Setting a tighter distribution for response is worth trying, however with

ed50_sd <- .1
ed50_sd <- .1

and my original response parameterization

response ~ beta(response_mu*response_v[j], (1-response_mu)*response_v[j]);

I am still not getting it to fit with response_v=100 or even 1000:

response_v = 1:

ground_truth_prior_posterior
ground_truth_prior_posterior.png3474×1454 476 KB

response_v = 10:

ground_truth_prior_posterior
ground_truth_prior_posterior.jpg3474×1454 338 KB

response_v = 100:

ground_truth_prior_posterior
ground_truth_prior_posterior.jpg3474×1454 280 KB

response_v=1000:

ground_truth_prior_posterior
ground_truth_prior_posterior.jpg3474×1454 274 KB

8

Ha, the bug is actually on that line, just not what you’d suggested–

instead of

response ~ beta(response_mu*response_v[j], (1-response_mu)*response_v[j]);

it should be

response[j] ~ beta(response_mu*response_v[j], (1-response_mu)*response_v[j]);

ground_truth_prior_posterior
ground_truth_prior_posterior.jpg3474×1454 297 KB

I feel like this should be an error, or at least give a warning. I’ll open an issue on github for it.
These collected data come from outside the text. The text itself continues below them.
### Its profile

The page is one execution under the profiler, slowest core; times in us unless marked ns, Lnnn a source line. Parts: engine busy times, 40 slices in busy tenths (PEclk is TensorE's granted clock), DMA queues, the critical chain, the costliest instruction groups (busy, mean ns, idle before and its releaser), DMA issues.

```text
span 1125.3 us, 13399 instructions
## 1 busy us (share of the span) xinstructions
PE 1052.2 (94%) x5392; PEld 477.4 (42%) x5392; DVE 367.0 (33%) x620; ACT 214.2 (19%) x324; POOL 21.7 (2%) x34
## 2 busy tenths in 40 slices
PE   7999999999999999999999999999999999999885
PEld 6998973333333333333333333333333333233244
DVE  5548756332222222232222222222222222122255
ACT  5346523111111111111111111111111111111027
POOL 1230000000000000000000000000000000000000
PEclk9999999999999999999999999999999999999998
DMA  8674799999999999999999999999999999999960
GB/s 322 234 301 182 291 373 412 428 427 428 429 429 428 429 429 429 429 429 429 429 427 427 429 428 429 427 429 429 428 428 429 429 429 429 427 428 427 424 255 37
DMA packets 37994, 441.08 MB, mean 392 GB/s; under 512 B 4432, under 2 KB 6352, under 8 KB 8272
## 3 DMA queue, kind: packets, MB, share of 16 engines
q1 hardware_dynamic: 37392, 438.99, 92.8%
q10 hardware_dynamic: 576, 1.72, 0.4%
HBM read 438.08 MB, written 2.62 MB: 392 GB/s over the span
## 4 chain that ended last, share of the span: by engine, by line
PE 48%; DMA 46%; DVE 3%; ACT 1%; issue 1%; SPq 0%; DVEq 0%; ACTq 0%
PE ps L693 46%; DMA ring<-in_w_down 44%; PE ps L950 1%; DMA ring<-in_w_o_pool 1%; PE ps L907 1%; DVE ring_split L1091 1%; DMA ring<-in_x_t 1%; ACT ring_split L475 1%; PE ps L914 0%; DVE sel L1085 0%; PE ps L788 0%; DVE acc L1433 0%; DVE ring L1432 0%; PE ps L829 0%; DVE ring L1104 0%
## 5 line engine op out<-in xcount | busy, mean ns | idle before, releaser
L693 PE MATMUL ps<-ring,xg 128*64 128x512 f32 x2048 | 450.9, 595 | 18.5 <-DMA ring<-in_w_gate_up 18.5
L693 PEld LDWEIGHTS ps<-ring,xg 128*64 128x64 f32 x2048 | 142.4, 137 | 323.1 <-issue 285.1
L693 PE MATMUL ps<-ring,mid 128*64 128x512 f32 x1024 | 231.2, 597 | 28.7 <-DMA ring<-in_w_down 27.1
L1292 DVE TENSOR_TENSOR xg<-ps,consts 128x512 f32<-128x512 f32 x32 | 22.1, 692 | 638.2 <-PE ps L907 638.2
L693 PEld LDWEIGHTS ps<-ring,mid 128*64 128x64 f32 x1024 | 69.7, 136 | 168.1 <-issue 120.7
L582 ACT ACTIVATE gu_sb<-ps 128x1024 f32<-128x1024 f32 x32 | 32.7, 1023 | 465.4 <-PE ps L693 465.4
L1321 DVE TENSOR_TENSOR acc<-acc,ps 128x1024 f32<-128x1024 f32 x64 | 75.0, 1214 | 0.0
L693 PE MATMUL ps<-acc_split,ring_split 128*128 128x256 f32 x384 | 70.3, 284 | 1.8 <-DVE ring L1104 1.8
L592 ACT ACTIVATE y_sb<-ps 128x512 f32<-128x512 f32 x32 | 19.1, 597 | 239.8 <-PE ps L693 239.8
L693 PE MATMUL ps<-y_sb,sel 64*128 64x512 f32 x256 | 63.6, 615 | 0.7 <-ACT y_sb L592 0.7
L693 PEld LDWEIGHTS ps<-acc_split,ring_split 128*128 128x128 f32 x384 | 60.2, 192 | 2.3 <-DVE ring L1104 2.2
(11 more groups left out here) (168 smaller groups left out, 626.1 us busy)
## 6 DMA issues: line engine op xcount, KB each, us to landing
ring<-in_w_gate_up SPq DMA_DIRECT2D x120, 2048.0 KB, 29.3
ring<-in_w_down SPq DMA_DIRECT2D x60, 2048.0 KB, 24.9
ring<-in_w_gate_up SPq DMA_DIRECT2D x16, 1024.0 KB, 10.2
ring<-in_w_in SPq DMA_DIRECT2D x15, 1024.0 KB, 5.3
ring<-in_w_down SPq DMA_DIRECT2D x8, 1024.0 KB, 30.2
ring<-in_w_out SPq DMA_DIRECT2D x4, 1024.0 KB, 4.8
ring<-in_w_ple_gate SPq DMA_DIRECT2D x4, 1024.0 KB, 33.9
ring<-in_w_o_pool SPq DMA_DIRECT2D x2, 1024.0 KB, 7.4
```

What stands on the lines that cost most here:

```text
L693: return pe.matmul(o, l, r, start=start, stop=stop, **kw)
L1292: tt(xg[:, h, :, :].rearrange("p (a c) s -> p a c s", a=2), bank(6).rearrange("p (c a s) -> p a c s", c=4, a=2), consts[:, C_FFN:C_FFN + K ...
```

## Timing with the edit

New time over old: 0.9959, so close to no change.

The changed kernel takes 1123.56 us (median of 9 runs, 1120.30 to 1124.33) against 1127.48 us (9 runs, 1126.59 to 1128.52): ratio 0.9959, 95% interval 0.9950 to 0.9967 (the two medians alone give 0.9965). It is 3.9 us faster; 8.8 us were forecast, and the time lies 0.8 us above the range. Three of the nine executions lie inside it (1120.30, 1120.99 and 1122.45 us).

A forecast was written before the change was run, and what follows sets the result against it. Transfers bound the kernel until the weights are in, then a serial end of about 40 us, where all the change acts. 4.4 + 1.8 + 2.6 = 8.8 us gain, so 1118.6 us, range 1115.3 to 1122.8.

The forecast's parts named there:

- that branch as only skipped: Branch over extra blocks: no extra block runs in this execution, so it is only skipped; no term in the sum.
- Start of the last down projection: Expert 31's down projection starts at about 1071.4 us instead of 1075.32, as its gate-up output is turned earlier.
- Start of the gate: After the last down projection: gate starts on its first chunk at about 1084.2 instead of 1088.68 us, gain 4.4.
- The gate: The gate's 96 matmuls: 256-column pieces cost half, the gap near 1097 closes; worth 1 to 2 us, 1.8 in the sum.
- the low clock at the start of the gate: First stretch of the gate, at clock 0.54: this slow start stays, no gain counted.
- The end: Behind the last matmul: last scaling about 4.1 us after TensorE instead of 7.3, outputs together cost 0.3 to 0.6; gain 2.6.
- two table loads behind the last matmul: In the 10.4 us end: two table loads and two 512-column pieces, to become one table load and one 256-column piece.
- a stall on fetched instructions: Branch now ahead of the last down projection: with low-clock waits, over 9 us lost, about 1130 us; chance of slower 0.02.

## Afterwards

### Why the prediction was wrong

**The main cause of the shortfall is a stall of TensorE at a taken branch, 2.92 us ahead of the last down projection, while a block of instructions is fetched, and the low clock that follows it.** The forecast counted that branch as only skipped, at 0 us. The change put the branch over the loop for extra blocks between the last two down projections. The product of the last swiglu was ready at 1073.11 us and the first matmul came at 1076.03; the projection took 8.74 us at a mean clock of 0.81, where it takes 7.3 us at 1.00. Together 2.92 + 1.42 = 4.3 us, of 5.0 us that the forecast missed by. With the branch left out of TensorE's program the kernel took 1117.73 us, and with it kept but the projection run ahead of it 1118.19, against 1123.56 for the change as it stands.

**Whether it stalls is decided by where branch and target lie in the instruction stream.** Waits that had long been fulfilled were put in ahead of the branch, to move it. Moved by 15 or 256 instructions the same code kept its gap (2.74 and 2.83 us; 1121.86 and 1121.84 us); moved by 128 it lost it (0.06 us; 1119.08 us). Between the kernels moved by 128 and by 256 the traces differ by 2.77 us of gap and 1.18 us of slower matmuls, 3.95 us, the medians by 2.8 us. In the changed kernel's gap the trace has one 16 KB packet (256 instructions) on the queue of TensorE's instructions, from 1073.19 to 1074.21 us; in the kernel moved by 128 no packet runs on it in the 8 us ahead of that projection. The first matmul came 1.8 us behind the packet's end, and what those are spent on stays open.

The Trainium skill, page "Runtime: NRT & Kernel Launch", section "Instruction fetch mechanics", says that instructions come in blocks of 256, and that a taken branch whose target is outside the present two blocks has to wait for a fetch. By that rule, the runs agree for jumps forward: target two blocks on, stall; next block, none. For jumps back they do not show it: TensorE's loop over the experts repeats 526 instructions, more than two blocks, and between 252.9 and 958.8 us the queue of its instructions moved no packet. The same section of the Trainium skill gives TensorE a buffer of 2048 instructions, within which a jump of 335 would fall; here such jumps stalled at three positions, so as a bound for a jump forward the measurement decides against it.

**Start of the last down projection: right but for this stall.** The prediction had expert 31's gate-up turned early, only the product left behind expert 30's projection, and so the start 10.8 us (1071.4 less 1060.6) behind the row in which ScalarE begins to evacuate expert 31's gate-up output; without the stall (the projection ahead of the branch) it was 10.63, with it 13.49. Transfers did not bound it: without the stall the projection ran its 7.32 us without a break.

Thanks Daniel and Arya for the suggestions.

1 Like
9

Yes, that’s right. There’s an example in the manual. v has to be constrained to be positive. And it’s really sample size plus two, becuase mu = 0.5, v = 2 is the uniform beta(1, 1) case we usually think of corresponding to no samples.

This is the kind of case we’d like to catch and warn about. We have an ongoing plan to produce a pedantic mode that hasn’t materialized yet. The major obstacle is that we can only use heuristics to do any of this and working within the parser is a huge pain and working from the outside with things like regexes is super messy.